**What the task asks:** In the data below, which lines hold the word "offset"? Copy them.

..............................

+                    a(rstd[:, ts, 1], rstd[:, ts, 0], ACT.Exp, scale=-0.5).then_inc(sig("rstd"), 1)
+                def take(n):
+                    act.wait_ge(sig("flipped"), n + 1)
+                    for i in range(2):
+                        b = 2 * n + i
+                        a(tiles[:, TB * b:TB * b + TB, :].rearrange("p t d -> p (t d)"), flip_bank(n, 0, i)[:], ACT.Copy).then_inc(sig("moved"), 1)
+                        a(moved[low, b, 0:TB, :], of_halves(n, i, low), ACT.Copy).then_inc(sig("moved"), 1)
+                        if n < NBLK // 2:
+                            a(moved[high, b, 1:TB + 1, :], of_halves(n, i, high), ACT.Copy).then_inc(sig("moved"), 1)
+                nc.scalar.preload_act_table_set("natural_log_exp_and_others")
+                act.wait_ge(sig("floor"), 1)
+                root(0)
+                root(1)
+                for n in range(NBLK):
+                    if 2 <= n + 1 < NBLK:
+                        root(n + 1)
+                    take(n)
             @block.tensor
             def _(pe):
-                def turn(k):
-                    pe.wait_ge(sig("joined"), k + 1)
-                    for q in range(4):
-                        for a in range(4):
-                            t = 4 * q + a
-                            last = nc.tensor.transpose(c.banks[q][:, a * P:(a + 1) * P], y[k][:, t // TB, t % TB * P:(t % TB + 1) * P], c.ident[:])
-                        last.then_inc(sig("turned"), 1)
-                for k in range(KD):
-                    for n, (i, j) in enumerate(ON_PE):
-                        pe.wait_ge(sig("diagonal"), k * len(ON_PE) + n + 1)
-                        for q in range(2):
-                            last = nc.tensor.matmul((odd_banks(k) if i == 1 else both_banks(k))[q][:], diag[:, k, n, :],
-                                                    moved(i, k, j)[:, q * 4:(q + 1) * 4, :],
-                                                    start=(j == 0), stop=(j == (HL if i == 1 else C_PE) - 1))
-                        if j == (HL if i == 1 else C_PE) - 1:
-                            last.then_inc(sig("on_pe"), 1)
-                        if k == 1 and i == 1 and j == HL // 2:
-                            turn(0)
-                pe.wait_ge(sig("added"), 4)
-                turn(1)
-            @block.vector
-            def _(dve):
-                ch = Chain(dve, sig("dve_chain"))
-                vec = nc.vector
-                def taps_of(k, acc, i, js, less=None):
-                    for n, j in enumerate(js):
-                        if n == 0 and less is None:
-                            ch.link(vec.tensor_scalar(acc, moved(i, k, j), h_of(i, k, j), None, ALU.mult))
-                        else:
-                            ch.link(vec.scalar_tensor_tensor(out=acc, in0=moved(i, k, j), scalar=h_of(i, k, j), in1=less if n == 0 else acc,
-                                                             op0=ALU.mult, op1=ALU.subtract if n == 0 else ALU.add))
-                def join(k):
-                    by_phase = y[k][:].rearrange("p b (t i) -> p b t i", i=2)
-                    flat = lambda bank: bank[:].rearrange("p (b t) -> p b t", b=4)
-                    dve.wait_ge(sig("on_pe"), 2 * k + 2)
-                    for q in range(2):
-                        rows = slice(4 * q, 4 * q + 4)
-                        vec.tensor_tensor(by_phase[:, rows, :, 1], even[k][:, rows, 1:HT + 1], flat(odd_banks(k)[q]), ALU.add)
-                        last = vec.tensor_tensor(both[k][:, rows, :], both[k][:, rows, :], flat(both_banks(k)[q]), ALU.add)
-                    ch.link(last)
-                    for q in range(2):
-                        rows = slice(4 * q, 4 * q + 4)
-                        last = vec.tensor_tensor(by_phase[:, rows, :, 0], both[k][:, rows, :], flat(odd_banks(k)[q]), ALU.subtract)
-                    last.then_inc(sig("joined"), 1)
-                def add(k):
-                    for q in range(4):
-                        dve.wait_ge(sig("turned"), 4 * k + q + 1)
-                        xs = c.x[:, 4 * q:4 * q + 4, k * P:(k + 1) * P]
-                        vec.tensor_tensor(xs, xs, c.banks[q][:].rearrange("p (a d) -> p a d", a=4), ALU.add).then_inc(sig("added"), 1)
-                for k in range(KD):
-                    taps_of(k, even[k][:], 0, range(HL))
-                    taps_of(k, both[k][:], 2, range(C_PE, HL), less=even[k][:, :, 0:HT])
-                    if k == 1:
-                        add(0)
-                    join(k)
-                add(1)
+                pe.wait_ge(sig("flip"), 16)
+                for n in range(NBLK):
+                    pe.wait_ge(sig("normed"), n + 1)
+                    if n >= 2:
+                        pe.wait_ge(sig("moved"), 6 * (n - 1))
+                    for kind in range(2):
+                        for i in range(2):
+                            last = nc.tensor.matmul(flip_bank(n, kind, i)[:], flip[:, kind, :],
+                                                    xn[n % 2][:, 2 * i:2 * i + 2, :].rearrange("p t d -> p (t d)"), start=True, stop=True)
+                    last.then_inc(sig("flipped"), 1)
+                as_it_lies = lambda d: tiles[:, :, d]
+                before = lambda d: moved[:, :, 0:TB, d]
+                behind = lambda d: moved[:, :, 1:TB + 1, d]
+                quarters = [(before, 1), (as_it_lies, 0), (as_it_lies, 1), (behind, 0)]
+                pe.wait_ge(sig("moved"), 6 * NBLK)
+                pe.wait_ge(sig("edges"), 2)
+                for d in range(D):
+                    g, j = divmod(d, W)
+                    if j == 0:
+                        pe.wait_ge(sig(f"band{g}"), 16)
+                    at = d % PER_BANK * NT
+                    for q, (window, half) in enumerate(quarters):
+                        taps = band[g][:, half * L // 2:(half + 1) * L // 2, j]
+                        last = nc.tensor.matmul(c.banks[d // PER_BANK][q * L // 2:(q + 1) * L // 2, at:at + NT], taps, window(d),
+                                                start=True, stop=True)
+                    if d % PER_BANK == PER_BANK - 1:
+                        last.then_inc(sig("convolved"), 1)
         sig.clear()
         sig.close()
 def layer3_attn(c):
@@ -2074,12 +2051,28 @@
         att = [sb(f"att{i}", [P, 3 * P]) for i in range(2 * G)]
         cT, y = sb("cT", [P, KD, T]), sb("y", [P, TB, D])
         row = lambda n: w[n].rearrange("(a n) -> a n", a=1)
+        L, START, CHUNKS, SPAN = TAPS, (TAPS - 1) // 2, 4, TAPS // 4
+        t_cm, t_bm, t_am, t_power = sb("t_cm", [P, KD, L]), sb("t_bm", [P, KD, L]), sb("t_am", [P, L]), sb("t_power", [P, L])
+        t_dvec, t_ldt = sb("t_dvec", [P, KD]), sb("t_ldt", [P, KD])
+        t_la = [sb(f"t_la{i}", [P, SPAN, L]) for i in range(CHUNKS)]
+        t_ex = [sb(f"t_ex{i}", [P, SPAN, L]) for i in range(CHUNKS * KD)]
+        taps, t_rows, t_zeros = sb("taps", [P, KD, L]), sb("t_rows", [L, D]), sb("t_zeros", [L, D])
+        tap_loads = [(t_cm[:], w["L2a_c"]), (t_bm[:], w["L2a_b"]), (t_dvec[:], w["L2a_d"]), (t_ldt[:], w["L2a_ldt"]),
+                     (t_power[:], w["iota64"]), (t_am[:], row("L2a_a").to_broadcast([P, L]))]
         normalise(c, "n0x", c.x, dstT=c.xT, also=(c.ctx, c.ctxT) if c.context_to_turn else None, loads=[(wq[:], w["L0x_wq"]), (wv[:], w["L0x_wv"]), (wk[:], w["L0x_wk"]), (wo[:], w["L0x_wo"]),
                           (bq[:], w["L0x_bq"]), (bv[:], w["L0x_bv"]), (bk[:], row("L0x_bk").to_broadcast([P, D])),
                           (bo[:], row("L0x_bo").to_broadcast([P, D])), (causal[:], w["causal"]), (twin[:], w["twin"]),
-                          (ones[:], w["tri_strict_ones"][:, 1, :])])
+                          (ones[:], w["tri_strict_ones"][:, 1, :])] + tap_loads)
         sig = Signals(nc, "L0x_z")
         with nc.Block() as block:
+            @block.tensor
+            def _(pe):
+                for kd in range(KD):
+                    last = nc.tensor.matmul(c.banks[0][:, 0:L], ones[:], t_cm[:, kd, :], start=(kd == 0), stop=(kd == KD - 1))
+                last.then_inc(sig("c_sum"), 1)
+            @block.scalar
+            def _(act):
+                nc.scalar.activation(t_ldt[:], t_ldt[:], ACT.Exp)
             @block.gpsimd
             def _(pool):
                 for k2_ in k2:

..............................

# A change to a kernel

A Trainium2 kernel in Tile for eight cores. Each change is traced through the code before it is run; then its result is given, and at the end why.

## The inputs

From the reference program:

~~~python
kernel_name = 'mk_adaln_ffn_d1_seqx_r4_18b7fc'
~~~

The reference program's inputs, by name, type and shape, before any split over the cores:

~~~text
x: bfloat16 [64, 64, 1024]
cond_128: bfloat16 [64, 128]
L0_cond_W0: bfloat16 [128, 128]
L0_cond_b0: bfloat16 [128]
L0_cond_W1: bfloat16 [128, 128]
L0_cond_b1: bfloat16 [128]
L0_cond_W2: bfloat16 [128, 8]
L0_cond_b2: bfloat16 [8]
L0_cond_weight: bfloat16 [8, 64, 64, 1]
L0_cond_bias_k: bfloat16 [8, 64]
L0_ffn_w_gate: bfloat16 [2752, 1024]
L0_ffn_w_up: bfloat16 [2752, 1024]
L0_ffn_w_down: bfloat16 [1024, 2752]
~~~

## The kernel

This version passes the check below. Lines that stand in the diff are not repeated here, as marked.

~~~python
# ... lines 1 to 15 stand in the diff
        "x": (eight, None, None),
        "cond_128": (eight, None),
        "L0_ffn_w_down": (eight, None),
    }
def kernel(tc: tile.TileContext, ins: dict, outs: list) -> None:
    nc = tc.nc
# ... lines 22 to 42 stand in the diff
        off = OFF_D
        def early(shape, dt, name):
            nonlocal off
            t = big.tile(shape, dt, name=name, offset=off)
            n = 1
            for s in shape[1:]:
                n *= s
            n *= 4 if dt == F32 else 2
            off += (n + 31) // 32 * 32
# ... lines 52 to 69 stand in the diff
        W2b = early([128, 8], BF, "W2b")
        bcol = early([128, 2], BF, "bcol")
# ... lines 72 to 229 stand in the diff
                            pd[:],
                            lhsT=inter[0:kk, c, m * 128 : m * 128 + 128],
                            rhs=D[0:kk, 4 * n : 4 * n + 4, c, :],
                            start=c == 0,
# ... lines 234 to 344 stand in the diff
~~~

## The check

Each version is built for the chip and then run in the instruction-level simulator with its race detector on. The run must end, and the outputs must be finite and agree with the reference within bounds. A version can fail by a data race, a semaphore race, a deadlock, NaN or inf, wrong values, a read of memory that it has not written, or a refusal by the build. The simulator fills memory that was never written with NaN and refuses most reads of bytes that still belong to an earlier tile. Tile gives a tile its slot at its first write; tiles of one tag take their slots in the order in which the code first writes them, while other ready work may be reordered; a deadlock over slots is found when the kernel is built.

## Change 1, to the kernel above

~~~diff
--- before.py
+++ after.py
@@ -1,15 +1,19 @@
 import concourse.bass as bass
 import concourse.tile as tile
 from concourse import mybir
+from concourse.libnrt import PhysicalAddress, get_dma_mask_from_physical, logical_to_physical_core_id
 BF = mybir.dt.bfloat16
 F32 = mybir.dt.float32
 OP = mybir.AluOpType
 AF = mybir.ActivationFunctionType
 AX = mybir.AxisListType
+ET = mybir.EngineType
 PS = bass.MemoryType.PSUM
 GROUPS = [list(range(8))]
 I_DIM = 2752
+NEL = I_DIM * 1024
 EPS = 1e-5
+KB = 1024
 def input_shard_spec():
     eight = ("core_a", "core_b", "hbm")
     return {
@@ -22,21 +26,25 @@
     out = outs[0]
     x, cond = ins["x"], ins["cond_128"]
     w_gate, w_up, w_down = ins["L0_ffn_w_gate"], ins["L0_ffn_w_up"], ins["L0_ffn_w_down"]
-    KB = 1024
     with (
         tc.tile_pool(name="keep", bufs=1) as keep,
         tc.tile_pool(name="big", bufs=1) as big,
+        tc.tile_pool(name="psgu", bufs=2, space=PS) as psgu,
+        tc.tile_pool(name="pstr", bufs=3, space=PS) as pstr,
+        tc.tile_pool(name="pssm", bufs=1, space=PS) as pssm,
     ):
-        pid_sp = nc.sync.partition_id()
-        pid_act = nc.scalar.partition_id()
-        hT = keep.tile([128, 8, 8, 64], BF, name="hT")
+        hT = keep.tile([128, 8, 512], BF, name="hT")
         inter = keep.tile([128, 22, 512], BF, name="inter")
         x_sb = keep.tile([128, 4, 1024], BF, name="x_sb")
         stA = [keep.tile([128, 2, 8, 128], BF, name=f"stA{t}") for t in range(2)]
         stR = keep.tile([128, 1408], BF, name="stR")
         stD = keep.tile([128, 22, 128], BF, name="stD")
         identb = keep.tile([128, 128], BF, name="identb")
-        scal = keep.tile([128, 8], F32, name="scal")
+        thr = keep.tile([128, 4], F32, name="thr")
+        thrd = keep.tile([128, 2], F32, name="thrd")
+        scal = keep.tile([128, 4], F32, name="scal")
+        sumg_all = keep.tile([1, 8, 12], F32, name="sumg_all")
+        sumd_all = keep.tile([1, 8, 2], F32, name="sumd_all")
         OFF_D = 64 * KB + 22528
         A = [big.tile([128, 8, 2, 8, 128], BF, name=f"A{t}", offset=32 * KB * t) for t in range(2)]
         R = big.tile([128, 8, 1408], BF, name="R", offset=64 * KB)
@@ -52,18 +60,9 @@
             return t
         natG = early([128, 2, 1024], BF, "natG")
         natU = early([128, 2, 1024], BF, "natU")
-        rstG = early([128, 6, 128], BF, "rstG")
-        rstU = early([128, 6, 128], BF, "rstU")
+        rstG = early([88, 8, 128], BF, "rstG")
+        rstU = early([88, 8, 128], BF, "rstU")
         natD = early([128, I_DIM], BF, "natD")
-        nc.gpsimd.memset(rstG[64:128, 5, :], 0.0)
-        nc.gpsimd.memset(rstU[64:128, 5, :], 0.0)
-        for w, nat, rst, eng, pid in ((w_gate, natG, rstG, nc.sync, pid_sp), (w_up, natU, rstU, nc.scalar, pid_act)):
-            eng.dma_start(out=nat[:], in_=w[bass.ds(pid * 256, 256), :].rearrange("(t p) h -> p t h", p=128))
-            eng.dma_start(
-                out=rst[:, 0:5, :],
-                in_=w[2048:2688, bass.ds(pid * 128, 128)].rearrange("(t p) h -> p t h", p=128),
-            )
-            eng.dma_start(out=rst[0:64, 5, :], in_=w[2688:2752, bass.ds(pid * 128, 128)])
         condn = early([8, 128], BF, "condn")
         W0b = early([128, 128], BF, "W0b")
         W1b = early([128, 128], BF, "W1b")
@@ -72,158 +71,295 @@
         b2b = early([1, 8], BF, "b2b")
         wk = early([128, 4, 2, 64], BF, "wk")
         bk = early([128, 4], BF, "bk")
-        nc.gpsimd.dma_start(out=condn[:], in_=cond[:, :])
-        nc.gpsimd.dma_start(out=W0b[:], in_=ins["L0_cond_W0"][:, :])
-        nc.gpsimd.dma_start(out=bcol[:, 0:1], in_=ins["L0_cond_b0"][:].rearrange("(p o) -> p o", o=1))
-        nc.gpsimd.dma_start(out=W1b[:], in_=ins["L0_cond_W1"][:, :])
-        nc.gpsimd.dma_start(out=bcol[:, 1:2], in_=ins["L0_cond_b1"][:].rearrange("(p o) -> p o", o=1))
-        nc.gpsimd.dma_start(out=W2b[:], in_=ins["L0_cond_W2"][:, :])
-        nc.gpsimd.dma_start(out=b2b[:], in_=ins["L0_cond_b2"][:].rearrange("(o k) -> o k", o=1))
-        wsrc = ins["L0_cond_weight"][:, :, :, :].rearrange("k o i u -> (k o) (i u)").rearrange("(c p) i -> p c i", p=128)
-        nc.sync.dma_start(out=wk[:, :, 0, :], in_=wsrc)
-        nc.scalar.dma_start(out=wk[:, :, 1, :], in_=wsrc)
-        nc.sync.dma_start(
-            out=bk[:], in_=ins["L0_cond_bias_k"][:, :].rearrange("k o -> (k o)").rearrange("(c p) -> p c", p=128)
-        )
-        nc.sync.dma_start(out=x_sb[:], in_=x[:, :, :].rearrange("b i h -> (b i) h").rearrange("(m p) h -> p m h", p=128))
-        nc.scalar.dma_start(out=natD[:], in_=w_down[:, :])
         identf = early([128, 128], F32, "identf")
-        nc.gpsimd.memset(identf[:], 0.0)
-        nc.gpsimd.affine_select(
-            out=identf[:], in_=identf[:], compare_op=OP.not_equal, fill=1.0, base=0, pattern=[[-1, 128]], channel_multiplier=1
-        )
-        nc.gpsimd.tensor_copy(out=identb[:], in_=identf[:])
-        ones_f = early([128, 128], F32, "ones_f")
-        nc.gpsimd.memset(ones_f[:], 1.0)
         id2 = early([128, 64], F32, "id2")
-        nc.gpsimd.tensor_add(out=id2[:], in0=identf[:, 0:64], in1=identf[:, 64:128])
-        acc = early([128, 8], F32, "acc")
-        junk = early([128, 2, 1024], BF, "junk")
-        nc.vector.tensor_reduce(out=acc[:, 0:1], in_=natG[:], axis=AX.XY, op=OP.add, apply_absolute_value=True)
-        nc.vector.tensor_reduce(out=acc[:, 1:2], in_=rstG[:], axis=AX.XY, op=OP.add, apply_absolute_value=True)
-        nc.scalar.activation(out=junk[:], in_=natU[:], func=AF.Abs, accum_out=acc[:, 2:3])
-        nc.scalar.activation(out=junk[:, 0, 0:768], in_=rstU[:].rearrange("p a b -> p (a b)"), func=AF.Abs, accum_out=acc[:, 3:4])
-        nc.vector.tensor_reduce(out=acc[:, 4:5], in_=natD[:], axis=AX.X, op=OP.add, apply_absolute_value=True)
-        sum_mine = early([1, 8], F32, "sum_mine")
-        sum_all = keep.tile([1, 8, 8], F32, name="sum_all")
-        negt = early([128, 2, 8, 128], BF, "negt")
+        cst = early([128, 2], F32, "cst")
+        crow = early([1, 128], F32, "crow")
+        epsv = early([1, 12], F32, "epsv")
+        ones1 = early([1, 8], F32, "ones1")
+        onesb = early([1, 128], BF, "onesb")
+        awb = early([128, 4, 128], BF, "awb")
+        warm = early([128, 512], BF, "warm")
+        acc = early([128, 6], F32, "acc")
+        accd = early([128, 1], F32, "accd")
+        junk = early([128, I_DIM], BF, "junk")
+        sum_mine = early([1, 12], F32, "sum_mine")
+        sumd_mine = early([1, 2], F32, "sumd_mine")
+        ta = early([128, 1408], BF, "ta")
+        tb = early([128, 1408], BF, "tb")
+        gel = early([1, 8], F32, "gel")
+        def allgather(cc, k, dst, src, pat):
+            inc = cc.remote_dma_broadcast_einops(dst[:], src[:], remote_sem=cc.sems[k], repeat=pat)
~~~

..............................

**Task answer:**
            t = big.tile(shape, dt, name=name, offset=off)
         A = [big.tile([128, 8, 2, 8, 128], BF, name=f"A{t}", offset=32 * KB * t) for t in range(2)]
         R = big.tile([128, 8, 1408], BF, name="R", offset=64 * KB)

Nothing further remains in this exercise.